Bondage and Knitting redux
Mar. 30th, 2010 01:47 pm![[personal profile]](https://www.dreamwidth.org/img/silk/identity/user.png)
probably a less exciting post than you would think from the title.
A month or so ago there was a little flurry about the number of bondage items at the Eastercon. I pointed out that the issue wasn't that the number of panels, it was the lack of relevance to SF/fantasy. I suggested that it would be quite wrong to have that many knitting items, and gave the example of a sock knitting workshop as the sort of specialised event that would be quite inappropriate to have at the Eastercon.
I then was informed first that there are in fact as many knitting items as bondage items, and second that there will be a sock knitting workshop at Eastercon. I expressed some surprise at this and was told that items of this kind were there because con members had volunteered them.
Today I was reading, on another site, a thread about knitting at the Eastercon. In that thread a knitter explained that she had been approached to do a sock knitting workshop, but had declined -- and she was glad that the committee had found somebody else.
Sock knitting -- like the specialist bondage ties they're having workshops on -- is not a beginner skill; this isn't a 'have a go and try out something new' workshop, it's a specialist workshop for established knitters to develop their skills.
How many SF/fantasy items do you think you will find at a knitting convention? (There might well be one -- a knit a dalek/tardis/clanger type thing, which the Eastercon is also having and which I think is entirely appropriate).
You know, there is scarcely any fannish programme, fan history programme or fanzine programme at this convention. I've talked to fans who are equally concerned about areas of SF/fantasy that they are interested in and that are under-represented. And yet we have dozens, perhaps hundreds of items on topics that have no relevance to SF other than that 'fans like to do them'. And yet, the same committee members who are ignoring swathes of the core of the hobby are going to considerable lengths to develop programming relating to non-SF hobbies.
We need to take some action here, chaps. This group of people have asked to run the Eastercon again in 2012; some of them are influential in the 2014 Worldcon bid (I should stress that I have no concerns about programme for that convention). This isn't a 'general way for geeks to hang out with agreeable company and do interesting geeky things', it's the National SF convention. We should ensure that it is so; that it reflects, in an ecumenical way, the broad SF/fantasy interests of the membership, and that the non-SF items represent an interesting alternative to the main events rather than the main activity.

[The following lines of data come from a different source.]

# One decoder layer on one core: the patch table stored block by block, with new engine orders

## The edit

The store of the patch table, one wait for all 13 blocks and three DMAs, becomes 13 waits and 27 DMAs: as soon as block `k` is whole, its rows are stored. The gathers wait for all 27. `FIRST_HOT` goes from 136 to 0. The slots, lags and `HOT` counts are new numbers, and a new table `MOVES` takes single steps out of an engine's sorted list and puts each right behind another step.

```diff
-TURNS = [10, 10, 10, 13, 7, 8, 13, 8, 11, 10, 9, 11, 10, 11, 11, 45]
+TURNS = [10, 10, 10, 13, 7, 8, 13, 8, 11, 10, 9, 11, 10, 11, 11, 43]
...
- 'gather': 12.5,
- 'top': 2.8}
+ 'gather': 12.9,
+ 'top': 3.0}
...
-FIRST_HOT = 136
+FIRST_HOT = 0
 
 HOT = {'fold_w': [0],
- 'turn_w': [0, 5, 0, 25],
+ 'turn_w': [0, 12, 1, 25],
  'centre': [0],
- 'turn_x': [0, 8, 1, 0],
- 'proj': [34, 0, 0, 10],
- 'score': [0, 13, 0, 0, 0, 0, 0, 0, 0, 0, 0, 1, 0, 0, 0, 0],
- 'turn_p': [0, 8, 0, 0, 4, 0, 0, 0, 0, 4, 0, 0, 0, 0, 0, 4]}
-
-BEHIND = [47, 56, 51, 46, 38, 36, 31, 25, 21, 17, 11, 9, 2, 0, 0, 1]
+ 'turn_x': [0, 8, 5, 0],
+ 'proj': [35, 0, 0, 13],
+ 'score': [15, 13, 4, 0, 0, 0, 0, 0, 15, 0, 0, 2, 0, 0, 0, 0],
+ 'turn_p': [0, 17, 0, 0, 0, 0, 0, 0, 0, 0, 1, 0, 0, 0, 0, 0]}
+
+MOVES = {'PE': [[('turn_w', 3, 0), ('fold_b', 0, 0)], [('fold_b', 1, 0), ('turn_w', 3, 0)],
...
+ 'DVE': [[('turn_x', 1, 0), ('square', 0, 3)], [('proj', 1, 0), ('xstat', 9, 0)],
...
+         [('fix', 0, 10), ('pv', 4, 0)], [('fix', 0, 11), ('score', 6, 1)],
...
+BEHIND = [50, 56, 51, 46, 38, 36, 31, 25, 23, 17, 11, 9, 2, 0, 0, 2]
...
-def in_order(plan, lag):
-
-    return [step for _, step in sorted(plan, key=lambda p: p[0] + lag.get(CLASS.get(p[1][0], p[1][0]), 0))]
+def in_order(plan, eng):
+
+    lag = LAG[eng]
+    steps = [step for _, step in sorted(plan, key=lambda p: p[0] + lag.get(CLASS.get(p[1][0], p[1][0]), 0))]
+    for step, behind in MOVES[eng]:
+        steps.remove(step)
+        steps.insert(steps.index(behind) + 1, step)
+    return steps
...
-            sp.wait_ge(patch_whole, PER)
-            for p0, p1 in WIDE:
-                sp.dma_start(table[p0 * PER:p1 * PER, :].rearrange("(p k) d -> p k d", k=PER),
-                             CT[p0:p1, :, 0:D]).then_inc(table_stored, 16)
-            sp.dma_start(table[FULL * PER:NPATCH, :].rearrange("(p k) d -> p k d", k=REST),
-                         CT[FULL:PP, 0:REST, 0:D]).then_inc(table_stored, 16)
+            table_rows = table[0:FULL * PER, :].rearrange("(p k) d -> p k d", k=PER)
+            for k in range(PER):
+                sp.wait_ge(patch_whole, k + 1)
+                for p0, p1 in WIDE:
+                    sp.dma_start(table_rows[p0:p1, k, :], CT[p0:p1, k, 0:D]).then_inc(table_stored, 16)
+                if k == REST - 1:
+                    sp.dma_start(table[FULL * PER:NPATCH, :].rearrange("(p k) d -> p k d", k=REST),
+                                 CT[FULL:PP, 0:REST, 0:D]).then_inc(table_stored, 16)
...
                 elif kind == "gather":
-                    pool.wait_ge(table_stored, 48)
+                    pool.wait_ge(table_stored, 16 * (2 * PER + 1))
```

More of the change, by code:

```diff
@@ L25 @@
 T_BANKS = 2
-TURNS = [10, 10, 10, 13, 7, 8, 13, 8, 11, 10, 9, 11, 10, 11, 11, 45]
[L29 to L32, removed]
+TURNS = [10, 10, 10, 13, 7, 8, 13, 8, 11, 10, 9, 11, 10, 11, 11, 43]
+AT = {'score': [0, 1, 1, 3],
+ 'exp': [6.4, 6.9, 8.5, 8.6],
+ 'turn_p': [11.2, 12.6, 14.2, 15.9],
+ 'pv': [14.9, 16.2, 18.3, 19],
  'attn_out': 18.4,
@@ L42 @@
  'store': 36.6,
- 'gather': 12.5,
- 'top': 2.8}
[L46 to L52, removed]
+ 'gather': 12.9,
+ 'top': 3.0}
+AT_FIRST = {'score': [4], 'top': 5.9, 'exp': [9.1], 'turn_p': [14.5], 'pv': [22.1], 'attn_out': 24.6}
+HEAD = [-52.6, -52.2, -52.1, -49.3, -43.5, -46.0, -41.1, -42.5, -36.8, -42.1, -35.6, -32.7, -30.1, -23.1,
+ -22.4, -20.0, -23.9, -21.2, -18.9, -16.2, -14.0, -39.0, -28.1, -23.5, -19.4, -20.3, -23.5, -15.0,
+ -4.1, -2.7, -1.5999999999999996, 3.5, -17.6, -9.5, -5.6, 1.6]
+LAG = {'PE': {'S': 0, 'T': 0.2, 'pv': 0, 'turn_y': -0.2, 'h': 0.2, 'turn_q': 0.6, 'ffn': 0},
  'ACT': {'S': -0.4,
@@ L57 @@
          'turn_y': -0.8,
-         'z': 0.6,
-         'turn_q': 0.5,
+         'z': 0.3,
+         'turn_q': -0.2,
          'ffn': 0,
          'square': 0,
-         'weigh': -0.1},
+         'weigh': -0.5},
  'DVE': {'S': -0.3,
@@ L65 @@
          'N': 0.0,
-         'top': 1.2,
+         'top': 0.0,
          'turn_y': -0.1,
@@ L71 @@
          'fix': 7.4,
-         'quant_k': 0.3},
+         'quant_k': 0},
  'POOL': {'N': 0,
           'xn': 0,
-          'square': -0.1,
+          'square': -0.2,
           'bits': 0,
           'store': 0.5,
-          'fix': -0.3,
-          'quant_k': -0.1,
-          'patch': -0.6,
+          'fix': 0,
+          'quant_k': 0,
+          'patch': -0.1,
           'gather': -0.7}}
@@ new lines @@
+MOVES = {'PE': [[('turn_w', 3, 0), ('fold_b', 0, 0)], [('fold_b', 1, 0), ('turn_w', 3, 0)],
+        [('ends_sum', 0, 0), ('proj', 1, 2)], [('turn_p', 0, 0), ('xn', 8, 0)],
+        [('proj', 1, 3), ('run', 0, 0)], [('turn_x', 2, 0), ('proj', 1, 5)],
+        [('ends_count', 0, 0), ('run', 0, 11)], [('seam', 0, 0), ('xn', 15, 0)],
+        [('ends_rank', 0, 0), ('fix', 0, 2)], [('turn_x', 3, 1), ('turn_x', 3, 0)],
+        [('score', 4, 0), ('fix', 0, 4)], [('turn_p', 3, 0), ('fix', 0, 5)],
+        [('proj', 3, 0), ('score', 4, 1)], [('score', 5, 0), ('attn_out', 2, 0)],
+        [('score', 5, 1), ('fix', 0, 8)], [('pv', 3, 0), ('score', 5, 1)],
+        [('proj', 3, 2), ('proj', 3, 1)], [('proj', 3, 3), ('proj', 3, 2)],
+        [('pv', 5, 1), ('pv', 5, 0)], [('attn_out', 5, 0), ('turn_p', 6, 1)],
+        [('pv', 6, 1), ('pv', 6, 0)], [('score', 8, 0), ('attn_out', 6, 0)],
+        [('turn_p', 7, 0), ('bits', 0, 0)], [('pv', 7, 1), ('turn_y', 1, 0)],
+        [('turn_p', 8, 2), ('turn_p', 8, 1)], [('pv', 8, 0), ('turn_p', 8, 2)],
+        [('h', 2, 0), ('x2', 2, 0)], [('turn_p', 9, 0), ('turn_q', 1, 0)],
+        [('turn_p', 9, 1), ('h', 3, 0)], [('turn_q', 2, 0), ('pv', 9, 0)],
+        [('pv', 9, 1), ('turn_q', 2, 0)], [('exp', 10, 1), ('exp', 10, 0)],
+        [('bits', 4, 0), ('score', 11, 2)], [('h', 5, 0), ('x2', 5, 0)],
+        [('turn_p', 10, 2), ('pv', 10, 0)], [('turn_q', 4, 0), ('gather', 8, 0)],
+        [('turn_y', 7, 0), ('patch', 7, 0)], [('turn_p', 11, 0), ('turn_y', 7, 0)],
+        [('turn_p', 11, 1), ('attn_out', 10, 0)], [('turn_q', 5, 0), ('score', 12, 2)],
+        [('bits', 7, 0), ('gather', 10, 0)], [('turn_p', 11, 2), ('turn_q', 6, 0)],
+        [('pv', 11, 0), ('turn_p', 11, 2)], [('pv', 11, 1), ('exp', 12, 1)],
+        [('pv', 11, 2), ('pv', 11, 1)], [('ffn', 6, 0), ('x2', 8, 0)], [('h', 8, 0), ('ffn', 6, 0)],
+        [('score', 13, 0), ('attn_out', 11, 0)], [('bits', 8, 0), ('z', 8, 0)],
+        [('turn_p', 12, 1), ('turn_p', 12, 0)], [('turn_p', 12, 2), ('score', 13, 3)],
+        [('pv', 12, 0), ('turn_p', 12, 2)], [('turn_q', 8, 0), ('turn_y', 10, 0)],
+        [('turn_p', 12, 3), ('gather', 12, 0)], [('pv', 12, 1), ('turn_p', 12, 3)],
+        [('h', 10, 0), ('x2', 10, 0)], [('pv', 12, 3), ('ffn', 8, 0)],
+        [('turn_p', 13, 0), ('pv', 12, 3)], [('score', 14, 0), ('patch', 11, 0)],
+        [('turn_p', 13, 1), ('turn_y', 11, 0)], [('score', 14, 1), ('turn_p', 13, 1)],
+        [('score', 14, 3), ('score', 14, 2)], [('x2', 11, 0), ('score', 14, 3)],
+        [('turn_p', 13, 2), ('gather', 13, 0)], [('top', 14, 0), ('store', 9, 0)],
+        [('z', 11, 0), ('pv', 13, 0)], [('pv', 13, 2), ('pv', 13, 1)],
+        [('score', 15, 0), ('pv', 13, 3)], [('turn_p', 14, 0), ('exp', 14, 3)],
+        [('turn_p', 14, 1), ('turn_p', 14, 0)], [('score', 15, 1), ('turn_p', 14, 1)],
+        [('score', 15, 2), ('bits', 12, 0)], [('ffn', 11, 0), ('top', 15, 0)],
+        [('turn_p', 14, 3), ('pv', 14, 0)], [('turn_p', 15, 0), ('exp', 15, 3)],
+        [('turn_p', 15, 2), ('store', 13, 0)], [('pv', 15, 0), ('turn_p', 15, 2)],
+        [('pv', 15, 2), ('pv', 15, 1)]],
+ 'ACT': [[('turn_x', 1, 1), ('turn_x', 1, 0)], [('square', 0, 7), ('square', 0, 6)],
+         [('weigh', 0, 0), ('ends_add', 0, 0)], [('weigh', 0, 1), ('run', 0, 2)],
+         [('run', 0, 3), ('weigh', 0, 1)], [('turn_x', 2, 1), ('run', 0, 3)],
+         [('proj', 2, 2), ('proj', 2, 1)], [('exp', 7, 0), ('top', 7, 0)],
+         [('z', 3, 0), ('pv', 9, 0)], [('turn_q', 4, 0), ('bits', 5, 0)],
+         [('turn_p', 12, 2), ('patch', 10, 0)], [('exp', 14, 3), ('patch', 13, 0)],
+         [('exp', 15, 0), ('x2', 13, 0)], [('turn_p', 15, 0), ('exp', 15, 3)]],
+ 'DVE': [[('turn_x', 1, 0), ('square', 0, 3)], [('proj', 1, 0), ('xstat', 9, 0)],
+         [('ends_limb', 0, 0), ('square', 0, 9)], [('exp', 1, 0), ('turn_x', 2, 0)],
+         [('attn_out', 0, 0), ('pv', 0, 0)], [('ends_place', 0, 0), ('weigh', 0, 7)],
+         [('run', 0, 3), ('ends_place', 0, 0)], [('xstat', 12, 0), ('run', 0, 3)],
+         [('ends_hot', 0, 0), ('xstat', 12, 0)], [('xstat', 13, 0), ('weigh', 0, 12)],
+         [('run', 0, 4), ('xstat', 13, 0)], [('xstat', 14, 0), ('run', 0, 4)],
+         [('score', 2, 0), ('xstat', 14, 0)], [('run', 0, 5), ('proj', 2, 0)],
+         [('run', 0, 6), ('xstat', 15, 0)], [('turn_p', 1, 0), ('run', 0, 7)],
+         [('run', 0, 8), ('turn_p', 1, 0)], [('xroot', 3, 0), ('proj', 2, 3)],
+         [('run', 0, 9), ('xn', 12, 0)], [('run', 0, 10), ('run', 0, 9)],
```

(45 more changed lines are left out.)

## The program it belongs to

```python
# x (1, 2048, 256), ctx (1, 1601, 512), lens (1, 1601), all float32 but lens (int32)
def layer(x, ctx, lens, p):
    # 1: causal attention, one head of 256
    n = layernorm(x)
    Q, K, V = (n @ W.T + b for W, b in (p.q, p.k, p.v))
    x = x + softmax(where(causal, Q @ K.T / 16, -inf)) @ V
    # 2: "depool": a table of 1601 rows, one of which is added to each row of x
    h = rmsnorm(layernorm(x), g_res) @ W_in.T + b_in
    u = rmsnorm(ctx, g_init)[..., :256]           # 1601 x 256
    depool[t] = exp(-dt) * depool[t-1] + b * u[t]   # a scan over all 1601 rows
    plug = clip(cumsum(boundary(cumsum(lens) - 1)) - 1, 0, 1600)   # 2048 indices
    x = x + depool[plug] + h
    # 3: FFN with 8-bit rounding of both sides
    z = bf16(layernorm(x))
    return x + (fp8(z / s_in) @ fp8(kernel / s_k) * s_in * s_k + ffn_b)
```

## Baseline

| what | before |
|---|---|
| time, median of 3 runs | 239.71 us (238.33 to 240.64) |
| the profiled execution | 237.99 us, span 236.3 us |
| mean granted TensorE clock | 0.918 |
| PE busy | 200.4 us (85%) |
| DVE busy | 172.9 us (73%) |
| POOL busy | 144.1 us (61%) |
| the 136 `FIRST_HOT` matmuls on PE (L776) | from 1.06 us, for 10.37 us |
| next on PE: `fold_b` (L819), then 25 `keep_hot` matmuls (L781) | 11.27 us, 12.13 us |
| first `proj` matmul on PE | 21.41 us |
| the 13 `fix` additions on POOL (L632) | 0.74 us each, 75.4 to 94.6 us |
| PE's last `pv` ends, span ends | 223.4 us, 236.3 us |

A month or so ago there was a little flurry about the number of bondage items at the Eastercon. I pointed out that the issue wasn't that the number of panels, it was the lack of relevance to SF/fantasy. I suggested that it would be quite wrong to have that many knitting items, and gave the example of a sock knitting workshop as the sort of specialised event that would be quite inappropriate to have at the Eastercon.
I then was informed first that there are in fact as many knitting items as bondage items, and second that there will be a sock knitting workshop at Eastercon. I expressed some surprise at this and was told that items of this kind were there because con members had volunteered them.
Today I was reading, on another site, a thread about knitting at the Eastercon. In that thread a knitter explained that she had been approached to do a sock knitting workshop, but had declined -- and she was glad that the committee had found somebody else.
Sock knitting -- like the specialist bondage ties they're having workshops on -- is not a beginner skill; this isn't a 'have a go and try out something new' workshop, it's a specialist workshop for established knitters to develop their skills.
How many SF/fantasy items do you think you will find at a knitting convention? (There might well be one -- a knit a dalek/tardis/clanger type thing, which the Eastercon is also having and which I think is entirely appropriate).
You know, there is scarcely any fannish programme, fan history programme or fanzine programme at this convention. I've talked to fans who are equally concerned about areas of SF/fantasy that they are interested in and that are under-represented. And yet we have dozens, perhaps hundreds of items on topics that have no relevance to SF other than that 'fans like to do them'. And yet, the same committee members who are ignoring swathes of the core of the hobby are going to considerable lengths to develop programming relating to non-SF hobbies.
We need to take some action here, chaps. This group of people have asked to run the Eastercon again in 2012; some of them are influential in the 2014 Worldcon bid (I should stress that I have no concerns about programme for that convention). This isn't a 'general way for geeks to hang out with agreeable company and do interesting geeky things', it's the National SF convention. We should ensure that it is so; that it reflects, in an ecumenical way, the broad SF/fantasy interests of the membership, and that the non-SF items represent an interesting alternative to the main events rather than the main activity.
no subject
Date: 2010-03-30 02:28 pm (UTC)I've just done a quick count, and come up with 21 items I want to attend. Infuriatingly, some of them are scheduled against each other -- infuriating because there are huge tracts of other time when there's nothing I want to attend. e.g. Scheduling Not the Clarke against the "Best Unread (in English) European sf books" -- surely these panels will both attract similar, literary-focused people? Why are they in the same slot?